At Siggraph 2024, Nvidia and holographic display company Looking Glass gave onlookers something to call home about, showing off their most recent 3D videoconferencing research in the Nvidia Innovation Zone, using each other’s newest offerings. The demo was called Magic Mirror. The setup was simple, as is the technology behind it in terms of its usage, while under the hood, it is a completely different story.
Magic Mirror’s components included a basic webcam, Nvidia’s Maxine AI developer platform, Nvidia Inference Microservices (NIMs), and Looking Glass’s spatial displays.
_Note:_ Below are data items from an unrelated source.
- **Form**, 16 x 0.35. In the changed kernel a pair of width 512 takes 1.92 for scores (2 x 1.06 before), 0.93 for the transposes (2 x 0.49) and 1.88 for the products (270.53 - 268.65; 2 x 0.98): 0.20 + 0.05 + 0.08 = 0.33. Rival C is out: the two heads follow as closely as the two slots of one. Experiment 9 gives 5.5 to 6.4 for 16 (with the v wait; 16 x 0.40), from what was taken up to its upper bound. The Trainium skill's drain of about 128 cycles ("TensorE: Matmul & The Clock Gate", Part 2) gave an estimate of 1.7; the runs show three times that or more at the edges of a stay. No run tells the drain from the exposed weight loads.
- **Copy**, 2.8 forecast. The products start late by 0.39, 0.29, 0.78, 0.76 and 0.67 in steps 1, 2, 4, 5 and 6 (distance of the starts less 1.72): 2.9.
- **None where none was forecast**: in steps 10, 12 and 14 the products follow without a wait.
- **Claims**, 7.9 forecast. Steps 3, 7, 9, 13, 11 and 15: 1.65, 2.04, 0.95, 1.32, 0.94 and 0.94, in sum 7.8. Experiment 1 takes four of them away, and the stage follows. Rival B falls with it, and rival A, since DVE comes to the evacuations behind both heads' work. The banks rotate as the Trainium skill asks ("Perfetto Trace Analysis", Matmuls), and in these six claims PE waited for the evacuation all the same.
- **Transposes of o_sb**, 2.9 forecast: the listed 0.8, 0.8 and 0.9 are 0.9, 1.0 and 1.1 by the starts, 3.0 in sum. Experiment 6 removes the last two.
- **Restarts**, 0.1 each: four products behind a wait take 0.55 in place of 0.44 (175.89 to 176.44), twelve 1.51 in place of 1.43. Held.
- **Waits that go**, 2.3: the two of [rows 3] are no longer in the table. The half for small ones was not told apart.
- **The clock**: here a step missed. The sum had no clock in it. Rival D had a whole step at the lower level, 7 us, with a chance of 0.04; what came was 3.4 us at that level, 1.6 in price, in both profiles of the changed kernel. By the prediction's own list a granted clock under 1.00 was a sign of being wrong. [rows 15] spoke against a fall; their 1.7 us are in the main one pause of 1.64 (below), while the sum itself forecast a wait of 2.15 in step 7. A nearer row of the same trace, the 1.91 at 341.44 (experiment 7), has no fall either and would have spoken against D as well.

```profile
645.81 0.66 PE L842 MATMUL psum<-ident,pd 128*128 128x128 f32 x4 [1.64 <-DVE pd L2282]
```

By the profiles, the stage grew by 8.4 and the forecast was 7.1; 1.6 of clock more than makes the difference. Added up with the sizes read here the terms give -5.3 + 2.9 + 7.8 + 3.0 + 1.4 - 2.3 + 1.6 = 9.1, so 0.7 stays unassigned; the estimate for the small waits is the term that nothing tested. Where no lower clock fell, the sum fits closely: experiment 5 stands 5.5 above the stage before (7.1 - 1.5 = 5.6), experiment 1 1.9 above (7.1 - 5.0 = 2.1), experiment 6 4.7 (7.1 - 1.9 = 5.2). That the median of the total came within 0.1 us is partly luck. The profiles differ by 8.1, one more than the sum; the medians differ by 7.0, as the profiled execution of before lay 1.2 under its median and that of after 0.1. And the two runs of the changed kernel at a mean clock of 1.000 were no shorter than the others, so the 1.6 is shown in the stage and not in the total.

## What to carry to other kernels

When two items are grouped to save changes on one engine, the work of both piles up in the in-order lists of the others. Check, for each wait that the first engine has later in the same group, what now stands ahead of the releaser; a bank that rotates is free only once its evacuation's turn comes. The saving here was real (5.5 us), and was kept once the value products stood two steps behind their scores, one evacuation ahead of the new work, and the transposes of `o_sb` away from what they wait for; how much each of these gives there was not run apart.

Nvidia RTX 6000 Ada GPUs are used as well.
Maxine is a suite of high-performance NIMs and SDKs for deploying AI features that enhance audio, video, and AR effects for videoconferencing and telepresence. Part of Nvidia AI Enterprise, NIM microservices are easy to use and, says Nvidia, provide secure and reliable deployment of high-performance AI model inferencing across clouds, data centers, and workstations.
In the demo, Nvidia highlighted Maxine’s latest advancements of cutting-edge AI features that developers can use to enhance audio and video quality as well as enable AR effects. This includes Maxine’s advanced 3D AI capabilities in Maxine 3D, Maxine Video Relighting, and Maxine Eye Contact NIM, as well as Audio2Face-2D.
Available soon in early access, Maxine 3D uses AI, neural reconstruction, and real-time rendering to convert 2D video portrait inputs into 3D avatars in real time. It also harnesses NeRFs to reconstruct detailed 3D perspectives from single 2D images, says Nvidia. The end result is the integration of highly realistic digital humans in videoconferencing and other two-way communication applications.
In early access at this time, Audio2Face-2D, meanwhile, animates static portraits based on audio input, creating dynamic, speaking digital humans from a single image.
In the Magic Mirror demonstration, these advanced 3D AI capabilities were used to generate a real-time holographic feed of users’ faces on Looking Glass’s 16- and 32-inch group-viewable holographic displays, which recently began shipping.
“Nvidia Maxine brings us closer to realizing the dream I’ve had since the founding of Looking Glass: virtual teleportation between physical spaces,” said Shawn Frayne, co-founder and CEO of Looking Glass. “With Maxine, we now have the ability to transform any 2D video feed into immersive, high-fidelity 3D holographic experiences—without complex camera setups. The simplicity of what this technology enables pairs perfectly with the ethos of Looking Glass—making 3D more accessible for everyone, without having to gear up in headsets.”
This was not the first time that Siggraph attendees got to experience this type of technology. Last year, in a back-to-the-future moment at Nvidia’s Emerging Technologies section, Nvidia Research demonstrated an AI-based 3D holographic booth using its single-shot NeRF technology along with a Looking Glass 32-inch holographic display. This 2023 demo reconstructed and autostereographically displayed a life-size talking head using consumer-grade compute resources and minimal capture equipment.
The Siggraph 2024 Magic Mirror was just one demonstration being showcased by Nvidia. In addition to Maxine, the company showed off upgrades to its ACE digital human technologies, which produce a more immersive virtual customer experience when engaging with hyperrealistic and interactive digital avatars.
At the conference, Nvidia also previewed James, an interactive digital human based on a customer service workflow using Nvidia ACE. Built on top of NIM microservices and powered by Nvidia RTX rendering technologies, James not only looks lifelike but also provides context-accurate responses using retrieval-augmented generation (RAG). ElevenLabs gave James his voice.
Nvidia additionally teamed up at the show with other companies that are using ACE and Maxine to drive digital humans.